The Trump administration is asking the Supreme Court to reinstate a rule requiring abortion seekers to visit health care providers in person to acquire one of the pills for medication abortions, after lower courts blocked the rule during the ongoing coronavirus pandemic.
The escalated fight surrounding the pills – which the Food and Drug Administration does not require to be taken while with the health care provider – is the latest development in a pandemic-era clash over abortion access that has increasingly manifested as a battle of regulations.
“Given that surgical methods of abortion remain widely available, the enforcement of longstanding safety requirements for a medication abortion during the first ten weeks of pregnancy does not constitute a substantial obstacle to abortion access, even if the COVID-19 pandemic has made obtaining any method of abortion in person somewhat riskier,” acting Solicitor General Jeffrey Wall wrote Wednesday.
Medication abortion, a nonsurgical procedure effective until about 10 weeks into a pregnancy, typically entails taking two drugs several days apart. The contested regulation concerns mifepristone, the first drug, which works to block the hormone progesterone necessary for a pregnancy to continue.
The FDA information page on mifepristone states that the drug “may only be dispensed in clinics, medical offices, and hospitals by or under the supervision of a certified healthcare provider,” but does not specify where the patient must take it. The second drug taken in a medication abortion, misoprostol, causes cramps and heavy bleeding as the uterus expels its contents. It can be taken “at a location appropriate for the patient,” according to the FDA.
The Trump administration’s challenge comes after several reproductive health groups, represented by the American Civil Liberties Union, sued the FDA in May over the long-standing requirement, arguing that it was unconstitutional for the agency to maintain the rule for the abortion drug while lifting it for other drugs in light of the pandemic.
“By making life-threatening viral exposure risks a condition of treatment for medication abortion and miscarriage care, the FDA’s continued maintenance of the Mifepristone In-Person Dispensing Requirement jeopardizes the safety of patients, clinicians, and the public at large, with no countervailing benefit—and with particularly severe implications for low-income people and people of color, who comprise a disproportionate share of impacted patients and who are already suffering and dying from COVID-19 at substantially higher rates,” the ACLU wrote at the time.
A lower court sided with the groups and temporarily blocked the requirement in July, and a federal appeals court denied the administration’s efforts to overturn the ruling earlier this month.
Julia Kaye, staff attorney at the ACLU Reproductive Freedom Project, said in a statement Wednesday that she hoped the Supreme Court would deny the petition.
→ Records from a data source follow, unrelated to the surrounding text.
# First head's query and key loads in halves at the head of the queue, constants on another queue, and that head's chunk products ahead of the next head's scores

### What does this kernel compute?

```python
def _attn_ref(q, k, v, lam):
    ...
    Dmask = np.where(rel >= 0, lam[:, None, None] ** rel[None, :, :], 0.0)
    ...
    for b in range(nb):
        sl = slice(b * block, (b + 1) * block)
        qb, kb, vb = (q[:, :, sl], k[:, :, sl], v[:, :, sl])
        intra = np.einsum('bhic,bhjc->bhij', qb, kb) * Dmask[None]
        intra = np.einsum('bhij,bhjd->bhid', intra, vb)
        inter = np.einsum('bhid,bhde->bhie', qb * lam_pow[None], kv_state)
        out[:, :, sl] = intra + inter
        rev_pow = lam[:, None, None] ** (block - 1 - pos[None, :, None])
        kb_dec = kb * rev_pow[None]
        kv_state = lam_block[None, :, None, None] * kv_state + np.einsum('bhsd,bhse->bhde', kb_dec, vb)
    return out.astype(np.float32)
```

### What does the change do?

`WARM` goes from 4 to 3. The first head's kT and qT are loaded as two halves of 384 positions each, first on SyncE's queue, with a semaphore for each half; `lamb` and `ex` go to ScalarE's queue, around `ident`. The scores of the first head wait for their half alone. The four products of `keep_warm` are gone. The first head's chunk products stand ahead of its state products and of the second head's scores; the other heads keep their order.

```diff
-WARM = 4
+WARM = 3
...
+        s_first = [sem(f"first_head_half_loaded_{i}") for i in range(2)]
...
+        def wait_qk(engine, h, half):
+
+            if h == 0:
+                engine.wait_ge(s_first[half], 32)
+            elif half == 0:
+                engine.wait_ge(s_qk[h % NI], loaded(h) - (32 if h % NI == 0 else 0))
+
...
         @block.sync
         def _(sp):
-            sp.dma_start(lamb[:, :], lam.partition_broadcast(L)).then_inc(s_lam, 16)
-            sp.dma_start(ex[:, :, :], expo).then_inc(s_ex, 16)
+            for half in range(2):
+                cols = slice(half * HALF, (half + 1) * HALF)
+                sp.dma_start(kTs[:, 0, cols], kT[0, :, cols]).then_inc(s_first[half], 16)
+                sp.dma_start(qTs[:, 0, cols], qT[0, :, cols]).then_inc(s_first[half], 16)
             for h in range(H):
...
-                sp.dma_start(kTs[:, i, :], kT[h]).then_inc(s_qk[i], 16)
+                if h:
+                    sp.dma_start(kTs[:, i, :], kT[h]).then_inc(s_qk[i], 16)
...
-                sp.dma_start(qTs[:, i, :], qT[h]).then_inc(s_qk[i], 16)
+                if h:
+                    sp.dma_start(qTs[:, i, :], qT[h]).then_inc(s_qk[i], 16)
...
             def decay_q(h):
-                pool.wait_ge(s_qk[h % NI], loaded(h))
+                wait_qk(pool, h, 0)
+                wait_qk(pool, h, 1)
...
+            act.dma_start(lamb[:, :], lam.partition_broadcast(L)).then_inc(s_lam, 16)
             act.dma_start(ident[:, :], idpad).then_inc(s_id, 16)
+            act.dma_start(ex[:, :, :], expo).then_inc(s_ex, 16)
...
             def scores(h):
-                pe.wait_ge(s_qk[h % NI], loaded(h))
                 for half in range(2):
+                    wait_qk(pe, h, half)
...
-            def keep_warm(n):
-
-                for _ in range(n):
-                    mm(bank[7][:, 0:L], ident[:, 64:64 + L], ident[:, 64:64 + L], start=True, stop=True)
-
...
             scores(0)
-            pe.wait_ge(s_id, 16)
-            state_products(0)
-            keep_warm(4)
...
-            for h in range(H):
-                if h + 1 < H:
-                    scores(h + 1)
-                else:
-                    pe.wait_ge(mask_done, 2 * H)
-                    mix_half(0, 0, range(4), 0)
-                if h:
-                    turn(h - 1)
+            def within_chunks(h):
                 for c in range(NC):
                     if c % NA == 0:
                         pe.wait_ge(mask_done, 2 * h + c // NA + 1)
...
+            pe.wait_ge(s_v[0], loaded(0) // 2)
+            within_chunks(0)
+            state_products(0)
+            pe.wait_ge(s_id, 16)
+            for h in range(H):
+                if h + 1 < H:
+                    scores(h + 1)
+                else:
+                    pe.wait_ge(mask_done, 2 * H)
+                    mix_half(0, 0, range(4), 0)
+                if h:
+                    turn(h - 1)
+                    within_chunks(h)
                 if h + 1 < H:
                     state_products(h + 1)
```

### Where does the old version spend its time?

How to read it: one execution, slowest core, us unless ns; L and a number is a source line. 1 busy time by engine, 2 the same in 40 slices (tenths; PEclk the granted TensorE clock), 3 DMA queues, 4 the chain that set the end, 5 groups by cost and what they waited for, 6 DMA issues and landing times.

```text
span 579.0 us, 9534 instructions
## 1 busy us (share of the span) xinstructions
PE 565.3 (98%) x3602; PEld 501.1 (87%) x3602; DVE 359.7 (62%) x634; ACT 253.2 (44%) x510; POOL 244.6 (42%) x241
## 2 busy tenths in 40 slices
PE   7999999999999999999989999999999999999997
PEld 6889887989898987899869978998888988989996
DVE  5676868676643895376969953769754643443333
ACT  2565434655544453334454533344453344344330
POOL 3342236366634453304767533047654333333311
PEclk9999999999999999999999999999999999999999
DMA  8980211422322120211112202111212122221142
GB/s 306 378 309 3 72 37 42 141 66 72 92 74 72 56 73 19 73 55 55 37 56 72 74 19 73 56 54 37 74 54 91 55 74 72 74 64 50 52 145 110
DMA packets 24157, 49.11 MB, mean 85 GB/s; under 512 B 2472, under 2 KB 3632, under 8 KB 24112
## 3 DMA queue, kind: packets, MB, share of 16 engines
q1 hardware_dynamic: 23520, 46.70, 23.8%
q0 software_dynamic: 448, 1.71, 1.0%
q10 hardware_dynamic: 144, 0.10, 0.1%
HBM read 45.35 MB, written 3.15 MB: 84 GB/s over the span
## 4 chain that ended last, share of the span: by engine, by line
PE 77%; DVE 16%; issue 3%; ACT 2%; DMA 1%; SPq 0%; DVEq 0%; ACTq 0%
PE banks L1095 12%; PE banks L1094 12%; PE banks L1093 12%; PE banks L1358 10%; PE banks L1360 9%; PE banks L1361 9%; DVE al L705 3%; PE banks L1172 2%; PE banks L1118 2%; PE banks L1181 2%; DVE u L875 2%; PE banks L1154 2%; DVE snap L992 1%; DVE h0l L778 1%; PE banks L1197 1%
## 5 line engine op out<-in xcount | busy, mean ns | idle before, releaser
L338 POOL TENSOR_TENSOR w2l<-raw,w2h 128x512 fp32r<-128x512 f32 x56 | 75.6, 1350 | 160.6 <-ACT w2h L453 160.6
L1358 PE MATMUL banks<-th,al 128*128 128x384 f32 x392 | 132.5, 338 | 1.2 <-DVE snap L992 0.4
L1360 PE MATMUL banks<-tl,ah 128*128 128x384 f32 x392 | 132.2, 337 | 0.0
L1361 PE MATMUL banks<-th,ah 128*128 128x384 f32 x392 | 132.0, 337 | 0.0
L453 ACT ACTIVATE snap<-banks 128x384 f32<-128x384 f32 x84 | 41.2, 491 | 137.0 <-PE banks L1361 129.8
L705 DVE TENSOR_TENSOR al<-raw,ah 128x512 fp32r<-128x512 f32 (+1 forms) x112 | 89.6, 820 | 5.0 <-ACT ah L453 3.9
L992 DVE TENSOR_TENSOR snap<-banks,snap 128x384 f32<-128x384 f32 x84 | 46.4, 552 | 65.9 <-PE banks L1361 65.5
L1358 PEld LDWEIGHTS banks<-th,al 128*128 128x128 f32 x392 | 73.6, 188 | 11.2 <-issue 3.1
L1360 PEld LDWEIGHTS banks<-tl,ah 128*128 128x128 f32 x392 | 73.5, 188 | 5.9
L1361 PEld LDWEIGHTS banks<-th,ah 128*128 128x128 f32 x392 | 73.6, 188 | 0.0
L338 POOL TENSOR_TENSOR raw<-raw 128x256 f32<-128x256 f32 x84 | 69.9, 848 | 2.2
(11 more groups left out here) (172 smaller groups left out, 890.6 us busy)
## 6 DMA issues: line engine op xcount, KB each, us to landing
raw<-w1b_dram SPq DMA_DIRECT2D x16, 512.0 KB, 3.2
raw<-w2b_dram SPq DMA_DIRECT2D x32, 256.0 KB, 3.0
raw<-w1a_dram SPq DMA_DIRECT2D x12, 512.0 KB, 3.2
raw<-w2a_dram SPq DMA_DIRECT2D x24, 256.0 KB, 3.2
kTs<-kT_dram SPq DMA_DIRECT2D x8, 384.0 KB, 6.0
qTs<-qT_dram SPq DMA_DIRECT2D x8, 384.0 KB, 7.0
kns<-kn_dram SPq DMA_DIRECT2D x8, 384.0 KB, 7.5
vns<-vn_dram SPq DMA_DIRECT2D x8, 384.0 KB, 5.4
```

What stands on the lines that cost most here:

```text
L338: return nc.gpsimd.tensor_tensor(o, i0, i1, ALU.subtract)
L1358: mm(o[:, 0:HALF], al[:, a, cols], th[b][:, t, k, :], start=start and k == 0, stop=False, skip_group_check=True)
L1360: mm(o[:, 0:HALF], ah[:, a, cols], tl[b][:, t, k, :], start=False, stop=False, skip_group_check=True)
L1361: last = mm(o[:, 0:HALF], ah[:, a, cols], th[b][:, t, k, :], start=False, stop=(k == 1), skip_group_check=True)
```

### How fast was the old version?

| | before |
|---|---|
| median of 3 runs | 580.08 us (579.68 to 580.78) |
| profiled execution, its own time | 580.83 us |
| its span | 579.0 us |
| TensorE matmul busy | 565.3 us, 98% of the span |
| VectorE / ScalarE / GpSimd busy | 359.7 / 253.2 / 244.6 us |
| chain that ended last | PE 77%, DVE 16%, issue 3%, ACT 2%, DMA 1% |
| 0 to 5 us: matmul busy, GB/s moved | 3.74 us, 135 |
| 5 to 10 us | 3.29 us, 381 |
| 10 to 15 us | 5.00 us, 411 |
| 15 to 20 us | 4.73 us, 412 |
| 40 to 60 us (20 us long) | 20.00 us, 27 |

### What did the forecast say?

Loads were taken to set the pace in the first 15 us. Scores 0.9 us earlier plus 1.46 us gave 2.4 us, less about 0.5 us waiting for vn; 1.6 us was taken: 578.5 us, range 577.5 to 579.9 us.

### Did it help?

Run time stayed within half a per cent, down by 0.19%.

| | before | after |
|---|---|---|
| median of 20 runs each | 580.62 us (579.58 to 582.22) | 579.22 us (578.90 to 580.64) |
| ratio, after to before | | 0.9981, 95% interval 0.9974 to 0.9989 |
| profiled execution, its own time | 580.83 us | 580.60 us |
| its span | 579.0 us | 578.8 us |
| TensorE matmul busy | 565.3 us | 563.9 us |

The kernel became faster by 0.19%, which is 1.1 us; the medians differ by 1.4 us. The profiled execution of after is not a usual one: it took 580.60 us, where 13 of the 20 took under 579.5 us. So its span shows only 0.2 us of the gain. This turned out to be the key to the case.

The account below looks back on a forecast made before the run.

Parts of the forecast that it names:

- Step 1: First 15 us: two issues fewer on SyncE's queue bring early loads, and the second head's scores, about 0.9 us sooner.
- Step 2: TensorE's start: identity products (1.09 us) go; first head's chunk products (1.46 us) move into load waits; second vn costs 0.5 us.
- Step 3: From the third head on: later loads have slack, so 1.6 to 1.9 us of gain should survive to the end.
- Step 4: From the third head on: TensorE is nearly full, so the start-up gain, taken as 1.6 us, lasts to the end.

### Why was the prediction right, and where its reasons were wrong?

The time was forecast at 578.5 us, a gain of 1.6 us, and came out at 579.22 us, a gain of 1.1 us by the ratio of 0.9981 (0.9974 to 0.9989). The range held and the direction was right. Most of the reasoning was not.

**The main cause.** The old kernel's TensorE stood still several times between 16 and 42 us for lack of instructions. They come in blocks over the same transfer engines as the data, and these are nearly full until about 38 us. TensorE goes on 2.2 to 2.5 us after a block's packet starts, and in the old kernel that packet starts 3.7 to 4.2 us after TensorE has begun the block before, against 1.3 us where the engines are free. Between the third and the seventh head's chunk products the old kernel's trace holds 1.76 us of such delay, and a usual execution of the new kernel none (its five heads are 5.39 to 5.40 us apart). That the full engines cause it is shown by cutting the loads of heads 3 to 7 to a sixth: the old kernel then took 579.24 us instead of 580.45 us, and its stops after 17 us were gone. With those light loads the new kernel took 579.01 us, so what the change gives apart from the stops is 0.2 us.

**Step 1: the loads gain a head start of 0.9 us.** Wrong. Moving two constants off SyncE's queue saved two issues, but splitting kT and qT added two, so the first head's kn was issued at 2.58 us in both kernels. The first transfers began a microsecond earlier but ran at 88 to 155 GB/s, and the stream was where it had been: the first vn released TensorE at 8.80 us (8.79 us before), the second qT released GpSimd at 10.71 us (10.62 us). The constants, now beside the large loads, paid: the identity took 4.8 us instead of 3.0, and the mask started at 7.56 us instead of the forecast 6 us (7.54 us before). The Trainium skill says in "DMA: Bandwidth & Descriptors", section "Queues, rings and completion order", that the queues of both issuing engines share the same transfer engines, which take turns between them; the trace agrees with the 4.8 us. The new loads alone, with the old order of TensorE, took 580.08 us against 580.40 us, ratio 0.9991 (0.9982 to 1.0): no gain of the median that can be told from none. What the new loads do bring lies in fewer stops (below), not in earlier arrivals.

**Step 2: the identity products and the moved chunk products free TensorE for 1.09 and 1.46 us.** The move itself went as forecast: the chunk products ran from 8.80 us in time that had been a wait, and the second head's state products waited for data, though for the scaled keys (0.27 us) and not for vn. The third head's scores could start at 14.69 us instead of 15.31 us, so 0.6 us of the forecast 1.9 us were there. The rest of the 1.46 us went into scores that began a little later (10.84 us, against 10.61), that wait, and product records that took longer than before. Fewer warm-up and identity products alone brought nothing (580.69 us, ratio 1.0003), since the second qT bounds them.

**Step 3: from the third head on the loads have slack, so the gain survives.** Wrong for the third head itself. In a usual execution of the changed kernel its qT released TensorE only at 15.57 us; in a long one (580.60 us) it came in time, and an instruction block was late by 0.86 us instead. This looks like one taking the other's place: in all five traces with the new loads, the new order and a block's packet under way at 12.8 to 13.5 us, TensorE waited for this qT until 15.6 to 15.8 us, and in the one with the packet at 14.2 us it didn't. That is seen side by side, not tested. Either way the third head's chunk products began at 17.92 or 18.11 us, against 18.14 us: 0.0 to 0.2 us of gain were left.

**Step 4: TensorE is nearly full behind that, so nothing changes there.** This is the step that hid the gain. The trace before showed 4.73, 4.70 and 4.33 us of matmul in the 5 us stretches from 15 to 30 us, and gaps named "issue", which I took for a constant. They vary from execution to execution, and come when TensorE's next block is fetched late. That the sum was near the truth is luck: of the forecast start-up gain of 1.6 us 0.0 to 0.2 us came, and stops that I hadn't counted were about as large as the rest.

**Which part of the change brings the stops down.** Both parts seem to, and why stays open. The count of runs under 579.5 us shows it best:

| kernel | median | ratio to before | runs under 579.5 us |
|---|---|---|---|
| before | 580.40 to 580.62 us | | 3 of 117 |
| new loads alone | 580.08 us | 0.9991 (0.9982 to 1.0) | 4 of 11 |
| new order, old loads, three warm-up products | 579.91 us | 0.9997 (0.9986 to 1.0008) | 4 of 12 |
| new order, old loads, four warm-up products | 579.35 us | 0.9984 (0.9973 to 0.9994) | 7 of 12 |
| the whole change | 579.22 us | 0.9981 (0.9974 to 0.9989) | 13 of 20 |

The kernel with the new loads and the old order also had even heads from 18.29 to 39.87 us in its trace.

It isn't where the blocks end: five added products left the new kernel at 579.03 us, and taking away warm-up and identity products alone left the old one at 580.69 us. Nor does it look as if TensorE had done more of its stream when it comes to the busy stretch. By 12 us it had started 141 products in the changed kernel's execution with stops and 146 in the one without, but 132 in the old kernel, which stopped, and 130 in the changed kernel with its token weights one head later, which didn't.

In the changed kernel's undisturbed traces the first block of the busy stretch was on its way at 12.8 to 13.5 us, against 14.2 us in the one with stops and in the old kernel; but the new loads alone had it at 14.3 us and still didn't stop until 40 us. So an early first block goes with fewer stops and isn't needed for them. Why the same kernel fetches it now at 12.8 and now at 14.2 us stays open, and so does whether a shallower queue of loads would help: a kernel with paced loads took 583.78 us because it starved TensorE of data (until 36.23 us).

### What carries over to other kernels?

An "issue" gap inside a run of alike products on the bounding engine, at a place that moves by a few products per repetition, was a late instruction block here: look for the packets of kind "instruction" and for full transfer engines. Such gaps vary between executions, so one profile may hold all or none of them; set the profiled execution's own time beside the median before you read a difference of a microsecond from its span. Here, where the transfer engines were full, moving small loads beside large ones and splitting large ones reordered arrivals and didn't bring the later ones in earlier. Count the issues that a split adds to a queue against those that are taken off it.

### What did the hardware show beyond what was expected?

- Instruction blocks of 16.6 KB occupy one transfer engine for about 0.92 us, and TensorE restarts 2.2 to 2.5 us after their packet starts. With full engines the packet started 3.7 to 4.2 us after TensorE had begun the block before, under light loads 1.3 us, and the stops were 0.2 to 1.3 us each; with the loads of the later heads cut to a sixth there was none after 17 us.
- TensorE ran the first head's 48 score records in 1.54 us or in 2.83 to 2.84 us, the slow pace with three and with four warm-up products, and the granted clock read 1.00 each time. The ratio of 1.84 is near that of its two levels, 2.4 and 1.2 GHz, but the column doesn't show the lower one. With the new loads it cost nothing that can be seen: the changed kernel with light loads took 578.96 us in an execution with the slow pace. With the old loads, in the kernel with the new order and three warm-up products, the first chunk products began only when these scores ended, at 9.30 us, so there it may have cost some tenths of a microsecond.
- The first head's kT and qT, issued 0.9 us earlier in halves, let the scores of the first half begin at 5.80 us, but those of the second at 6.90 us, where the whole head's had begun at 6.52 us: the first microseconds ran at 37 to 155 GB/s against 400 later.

“The Trump administration refuses to end its crusade to subject abortion patients and their families to entirely unnecessary exposure risks,” Kaye added. “Forcing patients to travel during a pandemic just to pick up a pill is irrational and dangerous, which is why the medical community uniformly opposes this senseless rule.”
The administration’s efforts follow several states’ efforts to limit abortion access during the pandemic, labeling it an elective procedure that can be limited under state orders professing to protect stores of personal protective equipment during the pandemic.
The move also comes on the heels of other efforts by the administration to regulate abortion access. The administration issued a federal regulation in December that would have required insurers on the Obamacare exchanges that cover abortions to issue separate bills for that coverage. A federal judge blocked it in July.